→ WHAT IS REQUIRED
Each line of the data that includes "TensorE" must be copied.

--------------------------------

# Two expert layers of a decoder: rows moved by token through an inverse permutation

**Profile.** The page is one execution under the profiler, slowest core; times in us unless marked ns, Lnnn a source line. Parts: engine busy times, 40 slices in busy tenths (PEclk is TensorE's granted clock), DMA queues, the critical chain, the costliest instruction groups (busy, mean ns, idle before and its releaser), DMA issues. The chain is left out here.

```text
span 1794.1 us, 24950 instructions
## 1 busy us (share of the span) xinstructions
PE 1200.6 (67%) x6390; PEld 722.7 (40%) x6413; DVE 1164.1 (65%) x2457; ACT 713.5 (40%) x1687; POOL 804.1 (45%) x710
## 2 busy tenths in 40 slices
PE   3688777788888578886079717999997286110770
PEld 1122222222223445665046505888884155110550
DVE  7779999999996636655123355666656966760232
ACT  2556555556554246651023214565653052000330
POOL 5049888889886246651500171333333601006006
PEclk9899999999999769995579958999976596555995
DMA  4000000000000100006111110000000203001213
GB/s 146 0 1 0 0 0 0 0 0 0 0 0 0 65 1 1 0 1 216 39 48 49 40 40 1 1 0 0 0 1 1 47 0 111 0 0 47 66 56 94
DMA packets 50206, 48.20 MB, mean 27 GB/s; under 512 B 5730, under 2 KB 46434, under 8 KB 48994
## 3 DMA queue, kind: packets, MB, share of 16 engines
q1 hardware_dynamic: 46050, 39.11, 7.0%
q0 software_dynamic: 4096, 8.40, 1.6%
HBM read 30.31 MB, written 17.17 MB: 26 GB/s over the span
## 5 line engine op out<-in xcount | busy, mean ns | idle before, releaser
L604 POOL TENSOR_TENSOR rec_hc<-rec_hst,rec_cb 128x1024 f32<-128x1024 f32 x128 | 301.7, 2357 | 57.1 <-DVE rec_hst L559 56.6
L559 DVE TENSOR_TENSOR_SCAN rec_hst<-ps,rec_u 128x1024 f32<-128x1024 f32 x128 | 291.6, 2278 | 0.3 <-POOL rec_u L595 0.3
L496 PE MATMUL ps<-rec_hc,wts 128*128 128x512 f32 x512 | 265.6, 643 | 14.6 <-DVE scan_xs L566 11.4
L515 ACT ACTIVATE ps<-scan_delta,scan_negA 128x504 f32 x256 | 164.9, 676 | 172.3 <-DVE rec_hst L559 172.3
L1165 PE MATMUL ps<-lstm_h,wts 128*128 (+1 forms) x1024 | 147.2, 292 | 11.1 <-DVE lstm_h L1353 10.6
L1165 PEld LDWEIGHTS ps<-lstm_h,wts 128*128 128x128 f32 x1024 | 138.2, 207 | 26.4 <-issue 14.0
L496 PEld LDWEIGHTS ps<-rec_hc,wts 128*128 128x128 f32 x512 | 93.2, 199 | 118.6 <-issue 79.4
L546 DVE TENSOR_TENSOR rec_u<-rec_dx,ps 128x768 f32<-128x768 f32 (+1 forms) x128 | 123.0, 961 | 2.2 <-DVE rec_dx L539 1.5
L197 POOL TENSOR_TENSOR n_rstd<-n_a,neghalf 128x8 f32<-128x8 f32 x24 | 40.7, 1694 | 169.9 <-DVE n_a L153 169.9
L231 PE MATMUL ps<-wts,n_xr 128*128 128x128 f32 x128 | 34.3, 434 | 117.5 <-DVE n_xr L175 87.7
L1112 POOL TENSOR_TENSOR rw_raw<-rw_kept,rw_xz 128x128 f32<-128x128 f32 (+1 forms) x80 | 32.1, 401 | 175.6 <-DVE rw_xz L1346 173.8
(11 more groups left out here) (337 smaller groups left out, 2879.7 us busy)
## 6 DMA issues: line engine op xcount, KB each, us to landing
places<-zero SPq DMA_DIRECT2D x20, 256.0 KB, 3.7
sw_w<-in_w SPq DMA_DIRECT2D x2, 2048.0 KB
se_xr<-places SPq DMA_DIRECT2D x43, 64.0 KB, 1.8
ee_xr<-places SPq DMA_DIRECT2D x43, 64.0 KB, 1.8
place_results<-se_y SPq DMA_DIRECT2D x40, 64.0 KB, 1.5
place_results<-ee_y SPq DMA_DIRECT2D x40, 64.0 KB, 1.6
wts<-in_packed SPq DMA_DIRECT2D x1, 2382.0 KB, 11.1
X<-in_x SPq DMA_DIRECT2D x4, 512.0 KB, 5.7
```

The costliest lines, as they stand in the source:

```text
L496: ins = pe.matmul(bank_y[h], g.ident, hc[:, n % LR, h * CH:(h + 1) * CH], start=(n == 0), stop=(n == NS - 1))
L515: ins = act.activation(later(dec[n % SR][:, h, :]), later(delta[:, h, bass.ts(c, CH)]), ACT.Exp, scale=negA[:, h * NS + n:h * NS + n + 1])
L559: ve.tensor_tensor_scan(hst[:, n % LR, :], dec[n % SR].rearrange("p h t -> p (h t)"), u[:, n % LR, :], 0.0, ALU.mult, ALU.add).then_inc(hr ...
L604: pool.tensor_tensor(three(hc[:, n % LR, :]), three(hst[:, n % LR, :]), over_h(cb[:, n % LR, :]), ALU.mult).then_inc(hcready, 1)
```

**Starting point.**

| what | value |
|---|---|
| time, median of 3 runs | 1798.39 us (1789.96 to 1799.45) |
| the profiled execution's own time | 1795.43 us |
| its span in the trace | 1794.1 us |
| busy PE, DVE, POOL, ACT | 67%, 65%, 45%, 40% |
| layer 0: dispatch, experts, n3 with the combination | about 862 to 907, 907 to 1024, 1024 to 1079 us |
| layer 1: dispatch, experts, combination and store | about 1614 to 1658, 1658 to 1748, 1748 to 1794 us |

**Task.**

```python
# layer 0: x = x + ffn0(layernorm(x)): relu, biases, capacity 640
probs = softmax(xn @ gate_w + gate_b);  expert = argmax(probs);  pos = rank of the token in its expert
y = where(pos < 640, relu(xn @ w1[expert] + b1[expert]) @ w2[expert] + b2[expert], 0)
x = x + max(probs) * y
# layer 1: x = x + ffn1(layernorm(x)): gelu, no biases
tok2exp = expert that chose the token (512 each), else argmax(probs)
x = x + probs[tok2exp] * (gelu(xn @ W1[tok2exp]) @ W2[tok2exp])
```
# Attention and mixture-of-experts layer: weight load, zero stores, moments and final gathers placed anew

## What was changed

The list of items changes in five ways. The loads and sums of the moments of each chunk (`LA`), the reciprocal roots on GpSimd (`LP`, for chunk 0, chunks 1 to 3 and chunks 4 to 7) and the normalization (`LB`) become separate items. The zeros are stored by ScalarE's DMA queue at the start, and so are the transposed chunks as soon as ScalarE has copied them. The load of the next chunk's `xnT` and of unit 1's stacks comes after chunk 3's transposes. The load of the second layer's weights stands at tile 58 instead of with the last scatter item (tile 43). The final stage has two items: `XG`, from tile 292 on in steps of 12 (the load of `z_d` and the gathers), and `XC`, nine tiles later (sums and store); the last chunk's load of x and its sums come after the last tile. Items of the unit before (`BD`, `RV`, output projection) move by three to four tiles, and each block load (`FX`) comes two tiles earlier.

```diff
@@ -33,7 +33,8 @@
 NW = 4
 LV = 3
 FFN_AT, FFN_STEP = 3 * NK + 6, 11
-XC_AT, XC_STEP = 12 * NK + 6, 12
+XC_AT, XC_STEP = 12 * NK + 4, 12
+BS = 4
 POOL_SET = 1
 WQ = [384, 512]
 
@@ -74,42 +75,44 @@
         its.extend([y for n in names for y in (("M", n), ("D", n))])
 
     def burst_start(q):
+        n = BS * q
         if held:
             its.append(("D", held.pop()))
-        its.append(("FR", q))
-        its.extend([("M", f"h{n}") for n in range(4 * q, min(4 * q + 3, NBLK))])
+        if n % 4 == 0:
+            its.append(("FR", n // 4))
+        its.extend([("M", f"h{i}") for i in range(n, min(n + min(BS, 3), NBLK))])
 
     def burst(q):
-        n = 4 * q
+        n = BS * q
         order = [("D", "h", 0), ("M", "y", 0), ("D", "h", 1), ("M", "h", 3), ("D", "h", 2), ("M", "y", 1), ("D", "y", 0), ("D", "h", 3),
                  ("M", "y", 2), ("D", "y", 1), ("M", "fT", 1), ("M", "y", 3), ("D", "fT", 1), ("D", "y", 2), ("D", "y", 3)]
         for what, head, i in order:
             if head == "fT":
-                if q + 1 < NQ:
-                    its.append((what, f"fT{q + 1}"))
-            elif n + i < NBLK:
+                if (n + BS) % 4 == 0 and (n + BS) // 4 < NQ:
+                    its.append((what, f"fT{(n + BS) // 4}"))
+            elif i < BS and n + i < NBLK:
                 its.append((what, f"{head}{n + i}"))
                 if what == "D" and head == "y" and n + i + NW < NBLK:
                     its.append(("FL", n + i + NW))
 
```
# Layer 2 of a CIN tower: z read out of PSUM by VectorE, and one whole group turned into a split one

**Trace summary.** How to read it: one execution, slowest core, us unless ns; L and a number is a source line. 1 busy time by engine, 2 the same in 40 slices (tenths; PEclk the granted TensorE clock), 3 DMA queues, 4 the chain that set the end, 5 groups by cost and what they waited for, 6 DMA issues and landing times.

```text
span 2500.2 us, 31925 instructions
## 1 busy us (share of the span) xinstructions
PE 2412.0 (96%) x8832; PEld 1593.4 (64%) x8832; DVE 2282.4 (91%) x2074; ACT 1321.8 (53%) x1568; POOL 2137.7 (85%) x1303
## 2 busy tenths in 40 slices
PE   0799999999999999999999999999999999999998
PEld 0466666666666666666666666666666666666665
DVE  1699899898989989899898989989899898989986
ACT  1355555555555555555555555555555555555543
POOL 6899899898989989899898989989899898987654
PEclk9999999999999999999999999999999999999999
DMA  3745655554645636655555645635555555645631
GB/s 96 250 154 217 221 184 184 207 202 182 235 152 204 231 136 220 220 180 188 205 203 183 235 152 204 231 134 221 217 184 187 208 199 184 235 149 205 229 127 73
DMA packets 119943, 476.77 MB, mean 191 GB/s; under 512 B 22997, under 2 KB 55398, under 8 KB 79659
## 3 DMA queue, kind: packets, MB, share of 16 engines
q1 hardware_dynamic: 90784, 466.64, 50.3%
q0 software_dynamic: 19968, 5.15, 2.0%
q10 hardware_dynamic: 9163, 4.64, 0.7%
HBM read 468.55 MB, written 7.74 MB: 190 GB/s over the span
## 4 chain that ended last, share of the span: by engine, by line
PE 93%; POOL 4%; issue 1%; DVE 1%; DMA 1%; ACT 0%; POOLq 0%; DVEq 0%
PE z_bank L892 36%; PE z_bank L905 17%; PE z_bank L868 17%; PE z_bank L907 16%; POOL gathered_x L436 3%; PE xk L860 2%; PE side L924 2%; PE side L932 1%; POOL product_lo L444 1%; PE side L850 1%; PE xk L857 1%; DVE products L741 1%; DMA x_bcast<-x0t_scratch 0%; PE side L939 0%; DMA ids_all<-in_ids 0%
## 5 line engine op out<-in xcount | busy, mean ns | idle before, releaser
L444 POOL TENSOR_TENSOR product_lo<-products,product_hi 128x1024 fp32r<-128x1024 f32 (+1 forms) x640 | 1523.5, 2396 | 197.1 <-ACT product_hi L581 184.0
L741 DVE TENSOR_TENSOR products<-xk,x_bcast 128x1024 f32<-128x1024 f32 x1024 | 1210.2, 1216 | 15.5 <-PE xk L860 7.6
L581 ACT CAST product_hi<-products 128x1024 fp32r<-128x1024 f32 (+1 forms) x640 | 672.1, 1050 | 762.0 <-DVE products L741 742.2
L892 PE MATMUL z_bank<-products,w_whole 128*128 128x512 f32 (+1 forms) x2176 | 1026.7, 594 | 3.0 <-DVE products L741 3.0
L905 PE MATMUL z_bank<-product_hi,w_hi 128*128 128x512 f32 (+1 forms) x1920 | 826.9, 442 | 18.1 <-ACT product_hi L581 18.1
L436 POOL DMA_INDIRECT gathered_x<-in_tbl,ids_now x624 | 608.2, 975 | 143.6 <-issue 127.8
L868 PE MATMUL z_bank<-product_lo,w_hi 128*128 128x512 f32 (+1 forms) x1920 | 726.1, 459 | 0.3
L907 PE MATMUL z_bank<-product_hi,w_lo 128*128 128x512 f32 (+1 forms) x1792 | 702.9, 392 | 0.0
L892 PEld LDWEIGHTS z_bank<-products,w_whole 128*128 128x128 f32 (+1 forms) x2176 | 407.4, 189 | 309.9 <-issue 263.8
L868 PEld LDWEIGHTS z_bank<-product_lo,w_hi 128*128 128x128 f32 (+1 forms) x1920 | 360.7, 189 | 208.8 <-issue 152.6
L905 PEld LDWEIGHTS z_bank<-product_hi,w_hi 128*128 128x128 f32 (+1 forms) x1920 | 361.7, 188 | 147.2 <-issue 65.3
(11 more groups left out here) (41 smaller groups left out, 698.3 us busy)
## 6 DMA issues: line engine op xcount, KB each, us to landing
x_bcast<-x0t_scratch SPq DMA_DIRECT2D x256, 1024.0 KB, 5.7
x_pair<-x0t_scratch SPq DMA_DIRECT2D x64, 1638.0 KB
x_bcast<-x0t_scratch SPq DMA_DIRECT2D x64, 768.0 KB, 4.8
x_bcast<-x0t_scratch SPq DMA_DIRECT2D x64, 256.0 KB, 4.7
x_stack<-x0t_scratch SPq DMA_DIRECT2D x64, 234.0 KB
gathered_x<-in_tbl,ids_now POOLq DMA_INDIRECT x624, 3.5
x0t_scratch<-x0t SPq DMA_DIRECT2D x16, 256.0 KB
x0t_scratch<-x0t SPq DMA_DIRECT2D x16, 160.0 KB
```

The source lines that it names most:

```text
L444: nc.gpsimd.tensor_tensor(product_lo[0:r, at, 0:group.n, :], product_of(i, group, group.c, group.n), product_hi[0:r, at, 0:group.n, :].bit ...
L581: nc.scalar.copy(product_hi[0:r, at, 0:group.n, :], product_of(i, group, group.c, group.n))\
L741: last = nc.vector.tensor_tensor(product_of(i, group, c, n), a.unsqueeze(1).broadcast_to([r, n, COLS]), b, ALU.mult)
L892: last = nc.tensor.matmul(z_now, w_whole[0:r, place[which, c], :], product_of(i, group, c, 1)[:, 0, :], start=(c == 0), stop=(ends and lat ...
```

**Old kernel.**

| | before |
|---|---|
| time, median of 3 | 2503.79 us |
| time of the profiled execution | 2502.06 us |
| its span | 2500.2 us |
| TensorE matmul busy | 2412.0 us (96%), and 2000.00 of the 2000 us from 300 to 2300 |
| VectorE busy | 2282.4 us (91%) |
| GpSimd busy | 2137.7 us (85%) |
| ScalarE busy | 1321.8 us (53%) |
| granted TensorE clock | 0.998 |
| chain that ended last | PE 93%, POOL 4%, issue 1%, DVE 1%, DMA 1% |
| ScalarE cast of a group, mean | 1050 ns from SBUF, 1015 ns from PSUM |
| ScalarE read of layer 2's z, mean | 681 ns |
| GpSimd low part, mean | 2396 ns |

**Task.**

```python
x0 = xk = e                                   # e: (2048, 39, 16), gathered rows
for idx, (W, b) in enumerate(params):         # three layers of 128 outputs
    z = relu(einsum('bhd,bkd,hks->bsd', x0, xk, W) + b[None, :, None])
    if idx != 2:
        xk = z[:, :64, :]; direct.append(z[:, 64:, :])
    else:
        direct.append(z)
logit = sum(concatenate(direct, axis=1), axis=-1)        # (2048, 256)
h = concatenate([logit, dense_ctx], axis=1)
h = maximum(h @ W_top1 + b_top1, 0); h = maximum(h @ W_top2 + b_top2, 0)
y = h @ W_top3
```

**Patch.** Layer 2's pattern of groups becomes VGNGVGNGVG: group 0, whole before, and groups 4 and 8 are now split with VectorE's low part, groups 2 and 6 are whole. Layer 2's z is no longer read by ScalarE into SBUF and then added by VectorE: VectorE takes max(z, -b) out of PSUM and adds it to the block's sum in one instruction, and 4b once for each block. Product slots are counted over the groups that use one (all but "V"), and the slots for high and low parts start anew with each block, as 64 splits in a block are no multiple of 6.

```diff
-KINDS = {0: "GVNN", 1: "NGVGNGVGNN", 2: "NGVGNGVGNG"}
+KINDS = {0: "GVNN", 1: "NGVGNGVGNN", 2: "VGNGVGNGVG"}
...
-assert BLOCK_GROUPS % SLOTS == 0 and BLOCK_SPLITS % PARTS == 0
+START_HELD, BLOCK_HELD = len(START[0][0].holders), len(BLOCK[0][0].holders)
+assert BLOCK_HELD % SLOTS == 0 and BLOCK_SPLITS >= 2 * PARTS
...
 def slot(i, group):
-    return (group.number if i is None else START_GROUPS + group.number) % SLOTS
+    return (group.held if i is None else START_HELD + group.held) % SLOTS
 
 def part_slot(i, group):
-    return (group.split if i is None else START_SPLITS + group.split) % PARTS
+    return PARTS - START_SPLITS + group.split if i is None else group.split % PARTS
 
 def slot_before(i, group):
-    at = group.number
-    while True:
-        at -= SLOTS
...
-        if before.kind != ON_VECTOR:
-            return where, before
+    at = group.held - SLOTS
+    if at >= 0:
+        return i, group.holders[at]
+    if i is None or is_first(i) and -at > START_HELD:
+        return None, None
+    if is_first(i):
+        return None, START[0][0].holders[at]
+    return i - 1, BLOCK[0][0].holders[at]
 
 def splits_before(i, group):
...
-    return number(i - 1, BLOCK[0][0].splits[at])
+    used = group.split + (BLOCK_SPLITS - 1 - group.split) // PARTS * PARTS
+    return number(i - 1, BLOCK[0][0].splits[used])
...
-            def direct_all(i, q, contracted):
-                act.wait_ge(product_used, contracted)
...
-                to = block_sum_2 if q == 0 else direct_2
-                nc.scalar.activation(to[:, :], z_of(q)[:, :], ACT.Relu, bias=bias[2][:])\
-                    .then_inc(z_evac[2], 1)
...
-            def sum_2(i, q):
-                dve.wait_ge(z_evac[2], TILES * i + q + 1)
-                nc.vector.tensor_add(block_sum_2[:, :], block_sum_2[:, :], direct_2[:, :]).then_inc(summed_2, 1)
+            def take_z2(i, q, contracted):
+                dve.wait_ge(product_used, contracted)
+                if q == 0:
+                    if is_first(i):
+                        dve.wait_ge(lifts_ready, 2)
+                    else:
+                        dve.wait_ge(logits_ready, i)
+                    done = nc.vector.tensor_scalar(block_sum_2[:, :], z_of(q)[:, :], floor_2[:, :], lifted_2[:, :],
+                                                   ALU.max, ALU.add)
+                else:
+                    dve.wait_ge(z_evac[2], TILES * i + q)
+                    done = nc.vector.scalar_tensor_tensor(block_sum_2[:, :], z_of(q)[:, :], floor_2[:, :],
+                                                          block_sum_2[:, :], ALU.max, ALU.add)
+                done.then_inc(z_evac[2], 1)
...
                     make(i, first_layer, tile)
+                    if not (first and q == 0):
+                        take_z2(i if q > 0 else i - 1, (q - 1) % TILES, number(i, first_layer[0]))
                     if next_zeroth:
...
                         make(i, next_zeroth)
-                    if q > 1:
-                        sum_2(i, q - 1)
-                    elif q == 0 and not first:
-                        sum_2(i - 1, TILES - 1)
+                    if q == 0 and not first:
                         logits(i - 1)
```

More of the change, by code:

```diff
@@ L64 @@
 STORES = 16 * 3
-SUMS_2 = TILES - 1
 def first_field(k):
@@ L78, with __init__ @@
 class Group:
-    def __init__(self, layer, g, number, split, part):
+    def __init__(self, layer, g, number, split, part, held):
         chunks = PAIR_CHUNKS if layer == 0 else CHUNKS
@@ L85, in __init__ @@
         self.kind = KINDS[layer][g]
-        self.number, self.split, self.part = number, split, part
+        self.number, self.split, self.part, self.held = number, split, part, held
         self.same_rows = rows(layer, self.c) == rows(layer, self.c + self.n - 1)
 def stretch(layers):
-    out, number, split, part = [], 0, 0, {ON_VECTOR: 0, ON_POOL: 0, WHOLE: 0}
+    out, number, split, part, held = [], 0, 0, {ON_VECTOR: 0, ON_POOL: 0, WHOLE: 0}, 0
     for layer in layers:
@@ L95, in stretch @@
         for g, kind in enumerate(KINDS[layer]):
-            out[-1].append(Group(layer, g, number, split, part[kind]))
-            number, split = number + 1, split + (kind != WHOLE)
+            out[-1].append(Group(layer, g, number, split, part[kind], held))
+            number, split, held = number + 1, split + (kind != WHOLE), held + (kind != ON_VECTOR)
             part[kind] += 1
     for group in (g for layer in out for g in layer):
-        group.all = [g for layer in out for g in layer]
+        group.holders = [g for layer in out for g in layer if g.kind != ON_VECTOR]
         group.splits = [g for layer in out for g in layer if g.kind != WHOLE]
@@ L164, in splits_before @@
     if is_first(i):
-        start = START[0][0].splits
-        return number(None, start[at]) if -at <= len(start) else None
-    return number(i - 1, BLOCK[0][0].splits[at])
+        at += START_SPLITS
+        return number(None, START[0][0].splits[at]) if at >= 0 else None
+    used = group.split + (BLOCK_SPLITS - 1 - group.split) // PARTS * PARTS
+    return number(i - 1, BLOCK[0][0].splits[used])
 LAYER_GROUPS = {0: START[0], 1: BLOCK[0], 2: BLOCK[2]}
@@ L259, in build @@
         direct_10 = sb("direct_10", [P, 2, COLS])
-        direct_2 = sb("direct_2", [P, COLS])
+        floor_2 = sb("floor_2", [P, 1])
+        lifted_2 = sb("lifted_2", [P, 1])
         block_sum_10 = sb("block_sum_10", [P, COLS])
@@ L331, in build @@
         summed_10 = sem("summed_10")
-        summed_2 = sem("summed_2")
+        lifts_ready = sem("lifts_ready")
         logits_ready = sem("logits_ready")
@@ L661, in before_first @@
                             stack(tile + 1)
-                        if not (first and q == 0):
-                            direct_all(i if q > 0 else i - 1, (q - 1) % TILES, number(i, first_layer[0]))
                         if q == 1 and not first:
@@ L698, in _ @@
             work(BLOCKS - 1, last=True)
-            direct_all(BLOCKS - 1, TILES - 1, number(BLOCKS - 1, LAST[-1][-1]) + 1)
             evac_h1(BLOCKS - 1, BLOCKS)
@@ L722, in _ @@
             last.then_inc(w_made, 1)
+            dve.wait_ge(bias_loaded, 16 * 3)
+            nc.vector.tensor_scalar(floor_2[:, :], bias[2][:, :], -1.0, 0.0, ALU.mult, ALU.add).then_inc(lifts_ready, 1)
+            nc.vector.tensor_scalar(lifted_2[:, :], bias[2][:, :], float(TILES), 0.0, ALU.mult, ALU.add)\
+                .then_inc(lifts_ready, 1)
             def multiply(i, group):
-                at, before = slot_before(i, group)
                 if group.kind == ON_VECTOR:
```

--------------------------------

→ SOLUTION TO THIS PROBLEM
**Profile.** The page is one execution under the profiler, slowest core; times in us unless marked ns, Lnnn a source line. Parts: engine busy times, 40 slices in busy tenths (PEclk is TensorE's granted clock), DMA queues, the critical chain, the costliest instruction groups (busy, mean ns, idle before and its releaser), DMA issues. The chain is left out here.
**Trace summary.** How to read it: one execution, slowest core, us unless ns; L and a number is a source line. 1 busy time by engine, 2 the same in 40 slices (tenths; PEclk the granted TensorE clock), 3 DMA queues, 4 the chain that set the end, 5 groups by cost and what they waited for, 6 DMA issues and landing times.
| TensorE matmul busy | 2412.0 us (96%), and 2000.00 of the 2000 us from 300 to 2300 |
| granted TensorE clock | 0.998 |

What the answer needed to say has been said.